Member of the Missouri House of Representatives
- In office 1979–1985

Personal details
- Party: Republican
- Spouse: Sarah Steelman
- Education: University of Missouri, Columbia (BA, JD)

= David Steelman =

American politician

David Steelman is an American politician from the state of Missouri. He served in the Missouri House of Representatives, including his time as minority speaker, and the University of Missouri Board of Curators.

== Career ==

David Steelman earned a B.A. in economics from the University of Missouri, and graduated first in his class from the University of Missouri Law School in 1978. He is the son of the late Dorman L. Steelman, who served in the Missouri House of Representatives, as a circuit judge, and as chairman of the Missouri Republican Party.

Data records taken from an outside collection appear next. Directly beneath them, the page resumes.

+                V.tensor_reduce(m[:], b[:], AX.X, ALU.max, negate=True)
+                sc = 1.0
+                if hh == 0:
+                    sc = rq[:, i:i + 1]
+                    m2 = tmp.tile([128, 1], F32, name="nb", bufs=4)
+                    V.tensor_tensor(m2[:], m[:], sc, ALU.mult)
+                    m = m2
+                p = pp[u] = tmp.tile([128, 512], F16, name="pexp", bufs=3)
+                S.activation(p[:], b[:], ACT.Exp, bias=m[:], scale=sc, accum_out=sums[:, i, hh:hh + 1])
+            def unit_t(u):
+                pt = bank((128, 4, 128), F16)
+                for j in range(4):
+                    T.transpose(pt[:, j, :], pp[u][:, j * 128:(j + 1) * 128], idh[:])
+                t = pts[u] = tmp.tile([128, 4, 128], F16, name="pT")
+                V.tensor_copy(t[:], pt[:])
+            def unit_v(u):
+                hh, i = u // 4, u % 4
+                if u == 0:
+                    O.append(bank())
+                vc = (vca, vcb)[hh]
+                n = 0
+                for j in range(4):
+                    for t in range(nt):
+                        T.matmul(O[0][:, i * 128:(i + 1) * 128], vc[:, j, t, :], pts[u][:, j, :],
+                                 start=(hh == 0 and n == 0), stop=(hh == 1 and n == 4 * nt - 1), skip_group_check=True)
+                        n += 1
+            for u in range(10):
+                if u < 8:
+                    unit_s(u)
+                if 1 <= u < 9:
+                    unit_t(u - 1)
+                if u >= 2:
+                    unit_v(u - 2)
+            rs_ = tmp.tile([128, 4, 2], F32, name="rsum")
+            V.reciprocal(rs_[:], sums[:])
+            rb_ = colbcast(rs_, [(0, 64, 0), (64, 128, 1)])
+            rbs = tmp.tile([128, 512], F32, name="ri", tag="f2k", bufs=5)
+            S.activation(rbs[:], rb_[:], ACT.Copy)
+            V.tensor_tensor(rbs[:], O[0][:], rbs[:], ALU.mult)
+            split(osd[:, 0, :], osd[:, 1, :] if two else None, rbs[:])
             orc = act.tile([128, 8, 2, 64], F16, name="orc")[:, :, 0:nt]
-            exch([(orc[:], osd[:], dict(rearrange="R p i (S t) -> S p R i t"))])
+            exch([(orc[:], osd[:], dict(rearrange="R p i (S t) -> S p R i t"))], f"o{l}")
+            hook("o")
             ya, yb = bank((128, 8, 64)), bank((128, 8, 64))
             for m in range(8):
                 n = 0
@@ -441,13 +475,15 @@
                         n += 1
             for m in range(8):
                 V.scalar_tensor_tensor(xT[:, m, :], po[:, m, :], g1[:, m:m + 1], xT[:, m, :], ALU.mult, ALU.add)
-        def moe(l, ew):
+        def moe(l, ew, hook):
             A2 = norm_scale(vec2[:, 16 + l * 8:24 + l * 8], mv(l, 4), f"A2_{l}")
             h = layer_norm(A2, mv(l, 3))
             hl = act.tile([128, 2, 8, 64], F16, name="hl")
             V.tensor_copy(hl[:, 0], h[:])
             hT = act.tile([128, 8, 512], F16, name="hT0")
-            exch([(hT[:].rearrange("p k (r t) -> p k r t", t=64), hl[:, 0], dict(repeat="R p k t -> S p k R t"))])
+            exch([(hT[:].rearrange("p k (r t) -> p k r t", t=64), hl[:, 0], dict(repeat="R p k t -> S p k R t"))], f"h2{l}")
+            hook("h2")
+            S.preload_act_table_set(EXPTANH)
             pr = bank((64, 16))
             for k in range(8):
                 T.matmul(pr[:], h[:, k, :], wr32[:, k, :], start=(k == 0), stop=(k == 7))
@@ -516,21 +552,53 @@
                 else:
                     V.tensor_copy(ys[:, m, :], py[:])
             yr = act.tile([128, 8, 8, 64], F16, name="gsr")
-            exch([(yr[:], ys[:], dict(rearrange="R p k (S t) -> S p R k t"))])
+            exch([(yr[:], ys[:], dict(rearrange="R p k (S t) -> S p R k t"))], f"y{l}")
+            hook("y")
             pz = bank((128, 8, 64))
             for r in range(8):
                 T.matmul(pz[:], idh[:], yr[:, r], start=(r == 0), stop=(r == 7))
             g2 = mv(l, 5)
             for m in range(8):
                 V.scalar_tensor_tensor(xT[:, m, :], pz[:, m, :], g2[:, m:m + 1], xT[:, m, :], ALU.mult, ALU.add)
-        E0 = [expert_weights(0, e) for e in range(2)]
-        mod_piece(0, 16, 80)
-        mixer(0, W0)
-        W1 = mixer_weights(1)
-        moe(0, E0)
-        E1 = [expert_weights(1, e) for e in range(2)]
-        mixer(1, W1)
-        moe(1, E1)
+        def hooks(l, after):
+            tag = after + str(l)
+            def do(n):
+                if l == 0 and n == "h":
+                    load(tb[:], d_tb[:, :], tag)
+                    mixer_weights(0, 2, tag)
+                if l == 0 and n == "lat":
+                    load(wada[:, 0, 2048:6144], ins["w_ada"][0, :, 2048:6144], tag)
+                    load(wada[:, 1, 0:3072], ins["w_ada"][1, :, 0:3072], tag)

Steelman, a Republican, was elected to his first term in the Missouri House of Representatives in 1978 at the age of 25 (under the state constitution, the minimum age for a state representative is 24). He was re-elected in 1980 and 1982, and was selected as minority floor leader. Steelman did not seek re-election in 1984, returning to the practice of law in his native Rolla, Missouri.

Steelman worked as an Assistant Attorney General under former House colleague William L. Webster until Webster vacated the Attorney General's office to run unsuccessfully for governor in 1992, and Steelman ran to succeed him. In the Republican primary, Steelman faced Assistant United States Attorney John Hall, a moderate Republican who previously had worked for former U.S. Senator John C. Danforth and for then-Governor Kit Bond. Danforth campaigned for Hall, while Steelman attacked Hall's relative liberalism and his Harvard pedigree. Steelman won the Republican primary but lost the general election to Jay Nixon, 51% to 45%.

In 2014, then-Governor Nixon appointed Steelman to the University of Missouri Board of Curators. In 2021, governor Mike Parson demanded his resignation following concerns Steelman raised on conflict of interest activities by lobbyist Steven Tilley.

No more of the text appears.